I define a "quiet" student as someone who has difficulty responding to questions orally before writing. For this type of student, I use a less common strategy of “writing before speaking.” The student’s name has been changed to protect his privacy.
The majority of the students I tutor are highly verbal, and prefer discussing their ideas with me before setting pen to paper. Consequently, my default practice is to first brainstorm ideas with them orally and then proceed to drafting. For some students, however, this “oral rehearsal” is not only difficult, it can also hinder the prewriting process. For these students, I take a different approach.
Several years ago I worked with Ryan,* a high school junior with strong visual/spatial competencies who had difficulty expressing his ideas orally. His mother told me that Ryan excelled in his 3-D computer class but needed extra time processing verbal cues and extra support in the organizational aspect of writing. A reserved young man, Ryan consistently arrived to tutorial quietly but prepared to work. I found the best way to work with Ryan was to ask him to respond to my questions in writing before beginning to discuss them.
During one session, Ryan wrote a written response to a pre-writing question for a paper on Tim O’Brien’s The Things They Carried. His forty-word answer provided a springboard for our discussion and allowed Ryan to move forward in the writing process.
In a later session, I asked Ryan to select a short passage from the same book and write about it in a few sentences. Ryan’s written response gave him the words and confidence to make him feel comfortable speaking in session. I continued to provide Ryan with opportunities to express his ideas orally, but always first offered him the option of expressing his ideas in writing.

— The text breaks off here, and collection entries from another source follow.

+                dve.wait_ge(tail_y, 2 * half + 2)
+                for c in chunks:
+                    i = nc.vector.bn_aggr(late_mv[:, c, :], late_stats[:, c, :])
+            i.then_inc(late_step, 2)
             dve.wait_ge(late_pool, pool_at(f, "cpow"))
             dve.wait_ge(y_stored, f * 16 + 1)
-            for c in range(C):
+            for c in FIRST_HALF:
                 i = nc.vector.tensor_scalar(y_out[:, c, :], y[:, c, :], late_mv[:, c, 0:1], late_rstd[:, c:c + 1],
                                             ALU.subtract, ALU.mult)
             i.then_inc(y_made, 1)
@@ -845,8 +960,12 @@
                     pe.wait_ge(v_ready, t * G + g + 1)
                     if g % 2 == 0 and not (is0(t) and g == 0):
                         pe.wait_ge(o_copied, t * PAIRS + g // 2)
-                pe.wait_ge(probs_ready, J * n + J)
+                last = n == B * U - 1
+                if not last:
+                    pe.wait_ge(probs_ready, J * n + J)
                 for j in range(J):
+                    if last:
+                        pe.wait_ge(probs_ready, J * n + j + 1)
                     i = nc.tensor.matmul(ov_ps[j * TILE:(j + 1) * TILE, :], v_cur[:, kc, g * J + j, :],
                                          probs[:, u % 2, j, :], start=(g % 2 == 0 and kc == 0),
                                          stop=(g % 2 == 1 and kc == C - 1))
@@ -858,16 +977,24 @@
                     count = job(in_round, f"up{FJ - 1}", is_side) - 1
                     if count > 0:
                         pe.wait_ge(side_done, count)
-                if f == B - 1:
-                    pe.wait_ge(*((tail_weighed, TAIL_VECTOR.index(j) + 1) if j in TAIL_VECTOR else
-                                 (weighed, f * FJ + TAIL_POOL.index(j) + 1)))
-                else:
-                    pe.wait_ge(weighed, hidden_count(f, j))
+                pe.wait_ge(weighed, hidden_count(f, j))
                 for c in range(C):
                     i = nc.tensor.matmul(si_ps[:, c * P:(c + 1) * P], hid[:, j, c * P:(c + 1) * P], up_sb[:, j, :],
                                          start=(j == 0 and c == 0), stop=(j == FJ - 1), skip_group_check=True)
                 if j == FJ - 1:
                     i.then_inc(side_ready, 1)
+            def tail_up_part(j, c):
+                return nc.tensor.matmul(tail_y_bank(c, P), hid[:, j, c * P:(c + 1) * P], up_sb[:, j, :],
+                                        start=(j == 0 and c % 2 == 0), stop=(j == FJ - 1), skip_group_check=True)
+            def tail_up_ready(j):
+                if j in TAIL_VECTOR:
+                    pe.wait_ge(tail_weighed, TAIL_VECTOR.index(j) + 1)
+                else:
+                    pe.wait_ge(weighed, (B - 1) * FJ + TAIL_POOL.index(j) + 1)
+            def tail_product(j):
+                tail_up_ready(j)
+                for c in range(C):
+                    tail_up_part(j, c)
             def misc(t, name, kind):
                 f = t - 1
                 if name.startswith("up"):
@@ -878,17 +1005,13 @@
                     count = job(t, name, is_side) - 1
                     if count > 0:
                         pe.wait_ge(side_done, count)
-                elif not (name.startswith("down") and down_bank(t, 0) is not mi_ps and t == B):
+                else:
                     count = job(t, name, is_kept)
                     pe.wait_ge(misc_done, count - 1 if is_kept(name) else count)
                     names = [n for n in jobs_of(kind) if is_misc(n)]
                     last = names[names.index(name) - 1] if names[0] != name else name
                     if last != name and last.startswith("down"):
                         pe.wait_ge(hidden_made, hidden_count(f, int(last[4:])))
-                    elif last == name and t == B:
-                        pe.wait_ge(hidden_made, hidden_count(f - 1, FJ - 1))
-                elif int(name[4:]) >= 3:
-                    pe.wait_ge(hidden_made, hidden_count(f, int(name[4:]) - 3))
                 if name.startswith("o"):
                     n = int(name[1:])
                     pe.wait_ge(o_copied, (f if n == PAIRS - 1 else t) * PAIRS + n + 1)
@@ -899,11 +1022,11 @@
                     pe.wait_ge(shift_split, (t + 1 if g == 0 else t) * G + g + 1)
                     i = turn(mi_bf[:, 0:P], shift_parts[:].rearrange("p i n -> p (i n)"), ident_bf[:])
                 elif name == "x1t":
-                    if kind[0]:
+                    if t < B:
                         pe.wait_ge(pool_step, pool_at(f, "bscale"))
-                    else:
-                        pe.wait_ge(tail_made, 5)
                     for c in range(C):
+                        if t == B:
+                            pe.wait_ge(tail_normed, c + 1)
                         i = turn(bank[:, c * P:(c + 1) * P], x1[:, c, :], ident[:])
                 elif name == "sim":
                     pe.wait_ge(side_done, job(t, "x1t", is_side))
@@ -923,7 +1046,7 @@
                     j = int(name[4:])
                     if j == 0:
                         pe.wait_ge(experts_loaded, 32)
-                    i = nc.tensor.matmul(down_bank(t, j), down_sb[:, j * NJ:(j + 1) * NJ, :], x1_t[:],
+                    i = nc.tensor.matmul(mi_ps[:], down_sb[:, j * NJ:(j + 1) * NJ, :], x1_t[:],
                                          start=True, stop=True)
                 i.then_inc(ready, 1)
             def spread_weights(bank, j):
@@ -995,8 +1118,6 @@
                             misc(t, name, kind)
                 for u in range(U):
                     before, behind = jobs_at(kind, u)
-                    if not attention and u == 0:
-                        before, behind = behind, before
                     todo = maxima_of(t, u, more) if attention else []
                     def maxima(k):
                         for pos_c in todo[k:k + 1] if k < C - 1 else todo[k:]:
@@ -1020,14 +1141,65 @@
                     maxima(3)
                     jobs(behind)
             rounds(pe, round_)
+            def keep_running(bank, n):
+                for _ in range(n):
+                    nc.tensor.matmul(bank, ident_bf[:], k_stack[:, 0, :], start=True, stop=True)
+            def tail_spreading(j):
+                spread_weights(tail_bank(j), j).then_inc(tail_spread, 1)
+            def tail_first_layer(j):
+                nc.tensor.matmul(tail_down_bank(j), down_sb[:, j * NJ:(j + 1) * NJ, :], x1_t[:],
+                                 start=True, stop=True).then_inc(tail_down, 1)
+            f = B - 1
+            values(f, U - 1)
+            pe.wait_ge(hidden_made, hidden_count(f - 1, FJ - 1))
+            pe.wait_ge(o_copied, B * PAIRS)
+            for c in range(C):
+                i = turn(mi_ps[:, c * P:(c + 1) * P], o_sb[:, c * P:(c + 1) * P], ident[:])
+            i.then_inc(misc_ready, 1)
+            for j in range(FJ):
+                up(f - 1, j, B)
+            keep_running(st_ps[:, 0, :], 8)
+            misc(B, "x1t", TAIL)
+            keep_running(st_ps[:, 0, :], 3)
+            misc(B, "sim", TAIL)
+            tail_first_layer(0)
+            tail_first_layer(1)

About a month into my work with Ryan, his mother wrote: “As you have probably figured out, Ryan is an incredibly non-verbal kid, and takes a very long time to process verbal cues. As I have said many times, he could easily draw a replica of something much more quickly and accurately than he could describe it. So, your approach of putting things in writing, and giving him a lot of time to respond is spot on. Thanks for your help.”